Ты говоришь: «Смысл мира должен находиться вне мира. В мире все есть, как оно есть, и все происходит, как оно происходит; в нем нет ценности – а если бы таковая была, то не имела бы ценности» Я тебя совсем не понимаю. Ты очень странный человек, Людвиг. Сначала ты искал смысл там, где его нет, потом, ты его нашел и попытался применить к миру, которого нет. Получается, всегда есть только что-то одно: либо ты, либо мир, либо смысл, либо ничего. С тех пор, как философия превратилась в прояснения содержания языковой деятельности человека, ты пытаешься пробить головой дыру в этот мир, бесконечно натыкаясь на деревянную поверхность слов, и трудно сказать, то ли твоя треугольная голова виной тому, что ничего не выходит, то ли мир слишком пластичен для жестких предметов, то ли ты просто увяз в словах. Я понимаю, что тебе невыносимо скучно со мной, поэтому ты берешь карту финского залива и отправляешься туда, берешь трубку и уходишь курить, берешь блокнот и уезжаешь на войну. Ты собираешь поганки под Питером, ищешь следы следов, слушаешь ток земли. Ты находишь старость, мокрый зонт, калоши, резь в боку, свежие газеты, опечаленно садишься под дерево в семантическом лесу. Мимо катится моя голова. Ты часто ходишь к железной дороге погладить траву, её гладкую, порой шероховатую поверхность. Она растет там, между шпал. Цвет её зелен и она молчит. Иногда мне кажется, что я понимаю тебя, Людвиг.
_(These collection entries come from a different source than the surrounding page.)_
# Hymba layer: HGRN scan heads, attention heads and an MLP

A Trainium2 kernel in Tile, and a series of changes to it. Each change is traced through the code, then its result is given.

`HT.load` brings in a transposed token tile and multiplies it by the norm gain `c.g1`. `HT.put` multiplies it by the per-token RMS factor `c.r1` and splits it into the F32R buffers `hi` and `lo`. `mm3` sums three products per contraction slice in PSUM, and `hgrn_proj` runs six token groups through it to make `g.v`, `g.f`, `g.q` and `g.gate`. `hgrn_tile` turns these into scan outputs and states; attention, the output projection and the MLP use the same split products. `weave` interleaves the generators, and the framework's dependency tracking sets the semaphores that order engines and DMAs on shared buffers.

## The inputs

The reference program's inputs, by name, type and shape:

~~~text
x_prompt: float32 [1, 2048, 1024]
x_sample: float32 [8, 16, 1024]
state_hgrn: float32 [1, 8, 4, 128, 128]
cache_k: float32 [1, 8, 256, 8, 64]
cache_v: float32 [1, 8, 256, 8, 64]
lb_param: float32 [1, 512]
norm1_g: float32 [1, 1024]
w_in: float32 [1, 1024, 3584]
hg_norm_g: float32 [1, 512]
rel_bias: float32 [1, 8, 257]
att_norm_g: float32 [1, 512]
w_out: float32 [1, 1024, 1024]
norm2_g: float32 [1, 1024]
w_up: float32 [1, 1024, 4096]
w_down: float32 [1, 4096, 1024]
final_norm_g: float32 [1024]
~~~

Мы такие разные, к тому же ты умер, а я пока нет – но кто сказал что все это правда? Мы так похожи, как будто бы не рождались. Но больше всего мне странно от того, что ты всего лишь человек, Людвиг. И я всего лишь человек и все что я вижу... всего лишь мир. Ведь ты его объяснил, не правда ли? Не правда.
Когда идешь вдоль улицы, ты видишь много людей и странно становится, если прислушаться к их внутреннему бормотанию... язык безраздельно царит надо всем... отчуждает человека от пресловутого Estigkeit. Поэтому когда мы лежим на траве я на континенте, ты на острове, вне времени, что мы видим оба? Облака?
Clouds? Wolke? Как ты думаешь, что мы видим там над собой, чувствуя мягкость граса... и зелень нам бросается в глаза если опустить взгляд. Ты был одним из тех, кто пытался привнести смысл в этот мир, объясняя его логическими категориями, свои построения ты не тратил зря. Ты пытался найти ту единственную модель существования, позволяющую объяснять этот мир, а значит, его контролировать. Ты был помешан на власти, Людвиг. И как немногие из многих, ты, в конечном итоге, пришел погладить траву между шпал. Ты отправил XX век в ложном направлении... искать следы следов, но успел посмеяться над собой.
В пустой голове не рождаются слова, там рождается молчание травы... На пустой голове вольно расти глазам, смотреть, слезиться моргать, умирать. Все хорошо в тебе и во мне, Людвиг, все хорошо. И мы будем счастливы там, где зароют наши пустые головы, и мы увидим, что будет дальше. Вся наша жизнь – бессловесная молитва катящейся по экватору головы.